TASK OBJECTIVE –
Going through the entries below, copy out each line that contains "replaces".

[Stored dataset items]

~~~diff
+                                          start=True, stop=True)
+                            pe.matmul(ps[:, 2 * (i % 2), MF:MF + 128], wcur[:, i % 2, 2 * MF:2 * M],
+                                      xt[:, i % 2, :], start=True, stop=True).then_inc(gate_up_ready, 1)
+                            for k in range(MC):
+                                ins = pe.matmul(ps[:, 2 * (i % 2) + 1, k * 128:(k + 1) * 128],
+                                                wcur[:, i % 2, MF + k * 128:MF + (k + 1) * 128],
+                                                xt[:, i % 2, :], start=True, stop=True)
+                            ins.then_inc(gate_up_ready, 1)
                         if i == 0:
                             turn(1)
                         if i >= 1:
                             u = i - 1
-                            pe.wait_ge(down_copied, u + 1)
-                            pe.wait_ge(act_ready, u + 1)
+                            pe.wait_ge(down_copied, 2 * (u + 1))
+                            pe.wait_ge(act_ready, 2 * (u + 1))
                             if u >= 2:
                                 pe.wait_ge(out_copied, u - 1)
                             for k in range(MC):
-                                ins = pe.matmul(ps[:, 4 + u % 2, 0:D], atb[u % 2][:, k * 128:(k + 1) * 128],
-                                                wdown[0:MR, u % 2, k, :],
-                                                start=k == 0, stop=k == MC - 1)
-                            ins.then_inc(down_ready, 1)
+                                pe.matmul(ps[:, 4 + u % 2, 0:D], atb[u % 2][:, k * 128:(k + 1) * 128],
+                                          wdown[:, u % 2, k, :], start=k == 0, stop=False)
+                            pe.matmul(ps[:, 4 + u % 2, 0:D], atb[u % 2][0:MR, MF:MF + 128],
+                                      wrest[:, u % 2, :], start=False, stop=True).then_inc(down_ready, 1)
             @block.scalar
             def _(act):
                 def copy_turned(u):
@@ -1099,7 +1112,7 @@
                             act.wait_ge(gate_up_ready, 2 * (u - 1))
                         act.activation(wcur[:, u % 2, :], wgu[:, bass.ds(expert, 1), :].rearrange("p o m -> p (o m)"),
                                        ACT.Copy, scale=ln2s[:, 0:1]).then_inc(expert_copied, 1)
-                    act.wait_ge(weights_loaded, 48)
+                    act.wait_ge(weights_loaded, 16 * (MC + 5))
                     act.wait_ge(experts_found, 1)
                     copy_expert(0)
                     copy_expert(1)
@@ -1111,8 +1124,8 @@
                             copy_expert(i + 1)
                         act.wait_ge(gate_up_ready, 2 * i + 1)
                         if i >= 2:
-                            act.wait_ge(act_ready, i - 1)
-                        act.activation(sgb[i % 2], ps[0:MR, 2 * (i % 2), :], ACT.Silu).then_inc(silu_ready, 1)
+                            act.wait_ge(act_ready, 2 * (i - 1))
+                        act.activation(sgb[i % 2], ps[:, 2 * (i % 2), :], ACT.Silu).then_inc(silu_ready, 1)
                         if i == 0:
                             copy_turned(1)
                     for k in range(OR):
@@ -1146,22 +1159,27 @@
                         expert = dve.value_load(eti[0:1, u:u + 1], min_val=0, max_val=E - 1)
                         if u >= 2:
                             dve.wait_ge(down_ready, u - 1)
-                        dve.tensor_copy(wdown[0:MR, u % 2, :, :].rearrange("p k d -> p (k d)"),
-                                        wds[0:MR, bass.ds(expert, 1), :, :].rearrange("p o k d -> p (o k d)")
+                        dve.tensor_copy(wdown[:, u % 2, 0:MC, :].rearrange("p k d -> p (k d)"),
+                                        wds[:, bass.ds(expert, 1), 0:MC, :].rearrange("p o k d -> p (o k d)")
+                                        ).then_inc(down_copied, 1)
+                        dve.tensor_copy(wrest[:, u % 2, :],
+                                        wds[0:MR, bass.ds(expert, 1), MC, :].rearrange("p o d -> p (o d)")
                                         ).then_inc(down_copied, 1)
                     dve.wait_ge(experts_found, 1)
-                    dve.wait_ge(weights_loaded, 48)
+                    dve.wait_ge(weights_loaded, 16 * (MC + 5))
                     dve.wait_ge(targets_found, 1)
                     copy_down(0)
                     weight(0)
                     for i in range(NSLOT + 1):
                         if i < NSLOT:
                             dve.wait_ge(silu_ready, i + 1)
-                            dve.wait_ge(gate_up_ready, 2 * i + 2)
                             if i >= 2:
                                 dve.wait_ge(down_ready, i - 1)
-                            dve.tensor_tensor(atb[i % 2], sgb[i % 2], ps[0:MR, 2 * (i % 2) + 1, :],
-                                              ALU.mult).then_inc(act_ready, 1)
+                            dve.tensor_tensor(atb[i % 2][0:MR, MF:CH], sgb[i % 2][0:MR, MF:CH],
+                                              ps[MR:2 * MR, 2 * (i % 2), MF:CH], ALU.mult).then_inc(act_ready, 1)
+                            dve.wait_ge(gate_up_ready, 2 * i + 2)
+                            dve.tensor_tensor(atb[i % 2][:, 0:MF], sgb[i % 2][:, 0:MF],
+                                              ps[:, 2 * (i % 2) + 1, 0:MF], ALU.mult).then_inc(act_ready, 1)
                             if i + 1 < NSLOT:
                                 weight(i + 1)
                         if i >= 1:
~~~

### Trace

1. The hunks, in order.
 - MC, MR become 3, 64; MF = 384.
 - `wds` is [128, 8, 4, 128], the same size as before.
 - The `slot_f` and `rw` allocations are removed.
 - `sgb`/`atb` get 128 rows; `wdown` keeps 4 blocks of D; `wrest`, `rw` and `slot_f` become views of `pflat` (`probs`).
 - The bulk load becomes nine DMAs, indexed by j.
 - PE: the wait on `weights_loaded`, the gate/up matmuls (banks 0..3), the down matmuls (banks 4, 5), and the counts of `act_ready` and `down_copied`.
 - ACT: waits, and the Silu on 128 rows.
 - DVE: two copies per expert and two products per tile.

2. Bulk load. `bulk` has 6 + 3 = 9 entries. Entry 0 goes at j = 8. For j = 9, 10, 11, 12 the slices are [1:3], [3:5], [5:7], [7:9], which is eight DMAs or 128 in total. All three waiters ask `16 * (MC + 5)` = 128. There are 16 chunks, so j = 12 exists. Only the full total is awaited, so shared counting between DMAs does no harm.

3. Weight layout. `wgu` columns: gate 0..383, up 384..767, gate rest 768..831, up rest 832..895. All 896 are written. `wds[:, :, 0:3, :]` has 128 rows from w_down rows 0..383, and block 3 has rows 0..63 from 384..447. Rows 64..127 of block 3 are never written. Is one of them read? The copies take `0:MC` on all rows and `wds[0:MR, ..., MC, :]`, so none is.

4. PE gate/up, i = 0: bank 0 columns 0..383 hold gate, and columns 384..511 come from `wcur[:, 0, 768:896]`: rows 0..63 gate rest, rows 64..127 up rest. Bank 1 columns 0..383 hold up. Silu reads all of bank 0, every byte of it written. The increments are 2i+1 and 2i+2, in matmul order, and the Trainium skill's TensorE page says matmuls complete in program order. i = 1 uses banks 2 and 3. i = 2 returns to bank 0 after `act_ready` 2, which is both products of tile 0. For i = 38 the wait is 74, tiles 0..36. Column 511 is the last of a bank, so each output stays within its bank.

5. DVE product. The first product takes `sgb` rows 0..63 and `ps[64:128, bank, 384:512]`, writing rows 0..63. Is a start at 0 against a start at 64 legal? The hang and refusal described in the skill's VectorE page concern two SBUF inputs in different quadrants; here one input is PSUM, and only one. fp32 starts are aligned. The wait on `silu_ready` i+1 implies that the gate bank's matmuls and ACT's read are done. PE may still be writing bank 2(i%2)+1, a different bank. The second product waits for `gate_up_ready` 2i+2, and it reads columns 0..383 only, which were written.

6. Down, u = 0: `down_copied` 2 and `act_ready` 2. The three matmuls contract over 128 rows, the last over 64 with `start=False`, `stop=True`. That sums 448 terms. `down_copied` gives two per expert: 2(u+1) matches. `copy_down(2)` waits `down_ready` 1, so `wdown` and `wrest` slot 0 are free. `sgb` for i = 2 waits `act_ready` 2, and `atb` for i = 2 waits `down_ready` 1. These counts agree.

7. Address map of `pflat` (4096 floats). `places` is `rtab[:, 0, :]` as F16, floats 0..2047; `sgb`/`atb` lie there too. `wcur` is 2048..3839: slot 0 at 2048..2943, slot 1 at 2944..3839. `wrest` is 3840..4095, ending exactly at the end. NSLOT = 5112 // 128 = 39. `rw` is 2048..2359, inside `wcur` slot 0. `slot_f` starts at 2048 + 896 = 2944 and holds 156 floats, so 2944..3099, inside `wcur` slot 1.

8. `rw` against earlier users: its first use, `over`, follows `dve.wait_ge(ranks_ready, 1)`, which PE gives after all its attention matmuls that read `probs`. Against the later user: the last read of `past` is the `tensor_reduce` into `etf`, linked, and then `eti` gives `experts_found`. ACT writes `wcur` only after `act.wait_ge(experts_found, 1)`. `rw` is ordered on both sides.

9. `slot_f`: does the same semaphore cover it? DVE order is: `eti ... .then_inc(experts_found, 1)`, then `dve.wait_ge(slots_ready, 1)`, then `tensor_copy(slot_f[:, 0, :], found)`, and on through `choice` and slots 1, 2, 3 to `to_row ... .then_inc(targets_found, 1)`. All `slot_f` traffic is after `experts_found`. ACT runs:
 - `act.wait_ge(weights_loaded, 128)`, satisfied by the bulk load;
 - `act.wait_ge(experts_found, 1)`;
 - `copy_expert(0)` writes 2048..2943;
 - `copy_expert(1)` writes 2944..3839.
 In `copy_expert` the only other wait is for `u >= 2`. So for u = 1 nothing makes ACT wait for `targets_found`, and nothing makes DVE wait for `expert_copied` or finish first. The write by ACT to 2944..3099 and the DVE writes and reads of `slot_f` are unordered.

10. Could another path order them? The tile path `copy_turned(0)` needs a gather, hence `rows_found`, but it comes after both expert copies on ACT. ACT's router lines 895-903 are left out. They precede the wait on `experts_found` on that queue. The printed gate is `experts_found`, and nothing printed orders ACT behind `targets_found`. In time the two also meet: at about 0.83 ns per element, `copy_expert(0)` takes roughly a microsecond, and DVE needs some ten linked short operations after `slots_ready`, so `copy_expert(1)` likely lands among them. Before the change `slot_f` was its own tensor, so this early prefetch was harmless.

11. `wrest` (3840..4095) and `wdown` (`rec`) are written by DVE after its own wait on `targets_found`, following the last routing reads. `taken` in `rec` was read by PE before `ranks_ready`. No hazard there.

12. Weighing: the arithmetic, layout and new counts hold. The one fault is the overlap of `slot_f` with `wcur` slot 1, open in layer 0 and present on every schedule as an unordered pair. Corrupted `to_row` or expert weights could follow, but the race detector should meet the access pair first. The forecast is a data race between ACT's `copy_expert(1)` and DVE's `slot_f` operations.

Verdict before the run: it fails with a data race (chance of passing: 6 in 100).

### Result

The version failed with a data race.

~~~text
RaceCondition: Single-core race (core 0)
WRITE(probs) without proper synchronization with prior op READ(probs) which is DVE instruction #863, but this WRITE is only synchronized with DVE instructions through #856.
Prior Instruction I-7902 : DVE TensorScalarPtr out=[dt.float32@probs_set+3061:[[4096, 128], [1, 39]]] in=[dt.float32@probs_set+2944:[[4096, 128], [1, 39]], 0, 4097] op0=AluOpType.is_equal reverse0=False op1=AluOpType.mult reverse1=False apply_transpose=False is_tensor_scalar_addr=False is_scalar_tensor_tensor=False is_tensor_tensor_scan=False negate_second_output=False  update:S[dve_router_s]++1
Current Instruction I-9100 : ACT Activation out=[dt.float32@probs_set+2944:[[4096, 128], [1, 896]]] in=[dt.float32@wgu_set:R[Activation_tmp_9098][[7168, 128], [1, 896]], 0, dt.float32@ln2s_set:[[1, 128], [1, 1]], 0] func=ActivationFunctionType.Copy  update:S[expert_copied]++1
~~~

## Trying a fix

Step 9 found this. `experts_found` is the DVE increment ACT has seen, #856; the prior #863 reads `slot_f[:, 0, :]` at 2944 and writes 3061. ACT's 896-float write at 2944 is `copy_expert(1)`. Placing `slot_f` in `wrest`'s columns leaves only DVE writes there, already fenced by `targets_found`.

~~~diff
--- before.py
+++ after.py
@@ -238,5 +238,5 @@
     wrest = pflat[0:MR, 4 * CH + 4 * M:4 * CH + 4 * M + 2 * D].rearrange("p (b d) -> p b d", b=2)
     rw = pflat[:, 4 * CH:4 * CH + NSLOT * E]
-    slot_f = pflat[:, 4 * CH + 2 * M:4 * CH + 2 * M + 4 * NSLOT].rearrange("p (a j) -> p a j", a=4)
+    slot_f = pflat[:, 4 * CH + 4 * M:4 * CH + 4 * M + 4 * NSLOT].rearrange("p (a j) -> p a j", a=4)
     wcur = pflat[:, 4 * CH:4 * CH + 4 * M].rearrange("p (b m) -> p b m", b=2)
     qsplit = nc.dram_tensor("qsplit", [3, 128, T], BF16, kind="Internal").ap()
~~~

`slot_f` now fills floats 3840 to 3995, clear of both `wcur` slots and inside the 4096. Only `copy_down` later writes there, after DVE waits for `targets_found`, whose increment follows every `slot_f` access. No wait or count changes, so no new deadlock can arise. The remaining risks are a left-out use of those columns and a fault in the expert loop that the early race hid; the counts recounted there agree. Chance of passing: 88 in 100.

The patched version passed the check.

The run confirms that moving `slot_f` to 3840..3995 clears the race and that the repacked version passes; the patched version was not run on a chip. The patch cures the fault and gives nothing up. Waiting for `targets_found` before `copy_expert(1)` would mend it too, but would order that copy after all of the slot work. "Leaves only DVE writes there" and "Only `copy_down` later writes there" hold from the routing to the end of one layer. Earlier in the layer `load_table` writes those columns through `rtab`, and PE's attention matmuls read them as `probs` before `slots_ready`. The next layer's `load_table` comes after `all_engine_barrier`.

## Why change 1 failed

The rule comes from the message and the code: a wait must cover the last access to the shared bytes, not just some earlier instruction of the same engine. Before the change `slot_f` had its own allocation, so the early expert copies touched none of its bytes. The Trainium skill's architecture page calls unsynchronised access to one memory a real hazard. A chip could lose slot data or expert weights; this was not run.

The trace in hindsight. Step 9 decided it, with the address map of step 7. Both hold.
---
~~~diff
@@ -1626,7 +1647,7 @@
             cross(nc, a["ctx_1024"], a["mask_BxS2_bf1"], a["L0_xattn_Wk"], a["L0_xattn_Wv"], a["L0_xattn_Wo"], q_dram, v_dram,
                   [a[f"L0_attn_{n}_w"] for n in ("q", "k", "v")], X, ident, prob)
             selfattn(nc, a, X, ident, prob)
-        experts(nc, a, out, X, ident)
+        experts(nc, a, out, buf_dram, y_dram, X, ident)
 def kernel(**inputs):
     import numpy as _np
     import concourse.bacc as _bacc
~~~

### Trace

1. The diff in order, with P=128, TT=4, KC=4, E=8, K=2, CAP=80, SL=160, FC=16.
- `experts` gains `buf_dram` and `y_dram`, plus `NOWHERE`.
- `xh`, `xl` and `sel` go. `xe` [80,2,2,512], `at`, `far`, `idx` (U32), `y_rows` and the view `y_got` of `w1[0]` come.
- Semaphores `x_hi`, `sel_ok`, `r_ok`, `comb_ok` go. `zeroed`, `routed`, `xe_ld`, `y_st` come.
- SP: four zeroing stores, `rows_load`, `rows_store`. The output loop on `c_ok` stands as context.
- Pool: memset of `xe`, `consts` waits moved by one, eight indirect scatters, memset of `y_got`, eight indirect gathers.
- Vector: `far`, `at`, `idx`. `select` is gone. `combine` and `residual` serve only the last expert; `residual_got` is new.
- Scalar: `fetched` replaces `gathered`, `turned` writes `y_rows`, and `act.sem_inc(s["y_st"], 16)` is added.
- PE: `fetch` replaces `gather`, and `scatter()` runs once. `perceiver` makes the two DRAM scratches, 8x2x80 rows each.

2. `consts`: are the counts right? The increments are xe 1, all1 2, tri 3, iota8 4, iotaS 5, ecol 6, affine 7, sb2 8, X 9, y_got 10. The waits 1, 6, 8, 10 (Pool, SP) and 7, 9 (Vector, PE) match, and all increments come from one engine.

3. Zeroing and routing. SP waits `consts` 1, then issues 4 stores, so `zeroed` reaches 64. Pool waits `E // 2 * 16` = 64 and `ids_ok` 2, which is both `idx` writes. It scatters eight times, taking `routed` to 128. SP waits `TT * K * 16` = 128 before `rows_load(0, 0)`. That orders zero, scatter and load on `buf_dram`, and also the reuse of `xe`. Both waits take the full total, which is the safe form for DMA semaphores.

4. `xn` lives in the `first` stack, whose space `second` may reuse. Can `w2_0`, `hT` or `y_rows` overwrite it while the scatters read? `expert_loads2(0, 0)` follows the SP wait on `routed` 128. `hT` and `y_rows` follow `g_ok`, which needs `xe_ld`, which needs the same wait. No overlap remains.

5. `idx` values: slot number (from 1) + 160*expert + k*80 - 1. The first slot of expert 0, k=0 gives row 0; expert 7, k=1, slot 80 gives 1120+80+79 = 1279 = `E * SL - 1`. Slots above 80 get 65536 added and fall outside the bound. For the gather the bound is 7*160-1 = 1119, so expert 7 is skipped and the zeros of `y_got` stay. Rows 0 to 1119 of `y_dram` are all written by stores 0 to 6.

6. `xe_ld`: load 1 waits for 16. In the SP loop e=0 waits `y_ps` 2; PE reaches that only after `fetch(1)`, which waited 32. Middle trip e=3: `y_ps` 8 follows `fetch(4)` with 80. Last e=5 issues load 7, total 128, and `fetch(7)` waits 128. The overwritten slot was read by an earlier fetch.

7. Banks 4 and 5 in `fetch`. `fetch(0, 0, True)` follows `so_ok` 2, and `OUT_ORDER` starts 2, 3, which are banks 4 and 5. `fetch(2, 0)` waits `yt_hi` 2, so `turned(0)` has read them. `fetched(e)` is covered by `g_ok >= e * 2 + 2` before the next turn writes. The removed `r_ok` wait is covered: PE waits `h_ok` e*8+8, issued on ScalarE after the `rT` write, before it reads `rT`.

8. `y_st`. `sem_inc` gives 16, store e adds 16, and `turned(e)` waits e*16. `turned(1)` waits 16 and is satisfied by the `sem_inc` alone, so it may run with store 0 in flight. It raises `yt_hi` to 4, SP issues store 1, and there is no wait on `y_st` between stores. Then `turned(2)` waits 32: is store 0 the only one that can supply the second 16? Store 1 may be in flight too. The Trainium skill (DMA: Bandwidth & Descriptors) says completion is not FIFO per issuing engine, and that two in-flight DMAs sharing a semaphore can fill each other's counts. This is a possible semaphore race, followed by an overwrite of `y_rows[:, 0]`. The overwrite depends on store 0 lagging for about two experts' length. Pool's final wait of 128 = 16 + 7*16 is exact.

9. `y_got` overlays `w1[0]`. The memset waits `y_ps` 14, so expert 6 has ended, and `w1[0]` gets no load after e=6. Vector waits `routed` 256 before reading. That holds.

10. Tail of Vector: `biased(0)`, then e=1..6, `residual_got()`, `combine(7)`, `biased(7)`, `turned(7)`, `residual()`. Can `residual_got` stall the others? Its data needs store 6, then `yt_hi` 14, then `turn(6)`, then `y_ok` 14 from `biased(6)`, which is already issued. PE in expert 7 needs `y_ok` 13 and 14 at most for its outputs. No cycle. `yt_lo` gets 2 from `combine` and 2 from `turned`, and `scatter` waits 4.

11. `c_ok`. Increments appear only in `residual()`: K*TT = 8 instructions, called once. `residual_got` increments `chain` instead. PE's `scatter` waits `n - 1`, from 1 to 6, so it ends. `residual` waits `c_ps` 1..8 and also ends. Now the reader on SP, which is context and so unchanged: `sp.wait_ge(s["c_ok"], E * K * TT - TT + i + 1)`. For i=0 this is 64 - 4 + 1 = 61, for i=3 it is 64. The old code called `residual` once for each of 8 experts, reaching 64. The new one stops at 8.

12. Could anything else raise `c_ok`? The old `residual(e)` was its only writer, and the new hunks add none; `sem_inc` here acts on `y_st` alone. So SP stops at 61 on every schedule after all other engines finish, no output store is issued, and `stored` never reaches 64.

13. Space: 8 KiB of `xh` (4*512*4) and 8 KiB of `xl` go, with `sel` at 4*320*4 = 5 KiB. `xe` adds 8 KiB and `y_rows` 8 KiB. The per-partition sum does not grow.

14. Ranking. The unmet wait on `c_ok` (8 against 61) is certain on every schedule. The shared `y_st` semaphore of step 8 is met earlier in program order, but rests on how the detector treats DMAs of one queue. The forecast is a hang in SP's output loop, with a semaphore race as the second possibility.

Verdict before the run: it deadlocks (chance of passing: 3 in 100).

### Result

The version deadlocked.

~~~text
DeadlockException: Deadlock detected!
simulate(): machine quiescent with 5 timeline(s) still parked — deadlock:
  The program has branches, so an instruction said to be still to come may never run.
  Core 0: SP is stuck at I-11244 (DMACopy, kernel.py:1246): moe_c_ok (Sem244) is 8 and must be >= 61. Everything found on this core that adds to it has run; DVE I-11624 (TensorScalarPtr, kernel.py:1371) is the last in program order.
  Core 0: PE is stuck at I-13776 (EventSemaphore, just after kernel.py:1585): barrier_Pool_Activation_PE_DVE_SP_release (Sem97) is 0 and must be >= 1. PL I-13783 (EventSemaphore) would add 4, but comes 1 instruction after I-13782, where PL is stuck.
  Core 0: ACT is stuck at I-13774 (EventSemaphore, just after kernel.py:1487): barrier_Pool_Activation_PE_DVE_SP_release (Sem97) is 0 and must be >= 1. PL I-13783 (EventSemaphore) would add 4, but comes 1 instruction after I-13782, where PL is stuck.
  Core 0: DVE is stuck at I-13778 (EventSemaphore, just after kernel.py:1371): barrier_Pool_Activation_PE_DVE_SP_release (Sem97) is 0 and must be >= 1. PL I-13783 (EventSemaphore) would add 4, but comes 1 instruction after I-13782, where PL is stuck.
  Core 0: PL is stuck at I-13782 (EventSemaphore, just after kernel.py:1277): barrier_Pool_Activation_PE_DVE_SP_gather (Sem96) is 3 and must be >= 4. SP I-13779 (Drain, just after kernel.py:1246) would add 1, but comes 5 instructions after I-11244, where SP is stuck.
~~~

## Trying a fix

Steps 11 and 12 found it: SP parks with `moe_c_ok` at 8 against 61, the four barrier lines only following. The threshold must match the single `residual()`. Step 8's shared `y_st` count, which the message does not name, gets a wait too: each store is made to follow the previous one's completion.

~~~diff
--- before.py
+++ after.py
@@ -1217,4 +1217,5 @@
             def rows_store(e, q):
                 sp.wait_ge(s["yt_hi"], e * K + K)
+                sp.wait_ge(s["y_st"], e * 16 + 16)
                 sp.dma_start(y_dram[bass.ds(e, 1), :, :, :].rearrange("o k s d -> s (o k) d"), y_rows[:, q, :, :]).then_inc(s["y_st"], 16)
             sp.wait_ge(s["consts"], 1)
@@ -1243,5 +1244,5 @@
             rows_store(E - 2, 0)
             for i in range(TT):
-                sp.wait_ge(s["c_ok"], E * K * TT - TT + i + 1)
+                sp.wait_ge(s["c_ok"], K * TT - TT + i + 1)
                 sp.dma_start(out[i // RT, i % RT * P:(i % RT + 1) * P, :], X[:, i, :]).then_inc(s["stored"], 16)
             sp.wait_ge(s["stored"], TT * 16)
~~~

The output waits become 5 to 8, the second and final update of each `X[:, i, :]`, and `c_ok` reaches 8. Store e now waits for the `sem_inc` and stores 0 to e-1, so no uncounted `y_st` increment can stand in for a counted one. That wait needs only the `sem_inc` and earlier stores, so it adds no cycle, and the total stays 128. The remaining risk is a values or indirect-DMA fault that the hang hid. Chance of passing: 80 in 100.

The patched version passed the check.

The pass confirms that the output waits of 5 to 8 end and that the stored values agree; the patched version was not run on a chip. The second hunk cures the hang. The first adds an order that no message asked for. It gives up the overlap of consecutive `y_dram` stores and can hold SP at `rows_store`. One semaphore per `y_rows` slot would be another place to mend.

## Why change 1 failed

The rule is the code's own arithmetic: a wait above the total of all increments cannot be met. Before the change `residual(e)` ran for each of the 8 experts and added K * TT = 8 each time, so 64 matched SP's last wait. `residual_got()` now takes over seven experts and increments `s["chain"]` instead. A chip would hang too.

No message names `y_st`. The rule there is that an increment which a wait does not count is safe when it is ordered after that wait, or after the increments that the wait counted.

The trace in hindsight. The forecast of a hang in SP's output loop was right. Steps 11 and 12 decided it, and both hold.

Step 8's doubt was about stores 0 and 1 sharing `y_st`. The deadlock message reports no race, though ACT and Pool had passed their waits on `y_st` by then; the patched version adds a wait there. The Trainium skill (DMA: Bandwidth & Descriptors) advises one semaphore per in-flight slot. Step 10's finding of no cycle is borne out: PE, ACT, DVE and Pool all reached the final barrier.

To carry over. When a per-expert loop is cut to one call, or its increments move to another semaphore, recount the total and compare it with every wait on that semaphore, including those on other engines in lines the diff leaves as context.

ANSWER SECTION –
- Scalar: `fetched` replaces `gathered`, `turned` writes `y_rows`, and `act.sem_inc(s["y_st"], 16)` is added.
- PE: `fetch` replaces `gather`, and `scatter()` runs once. `perceiver` makes the two DRAM scratches, 8x2x80 rows each.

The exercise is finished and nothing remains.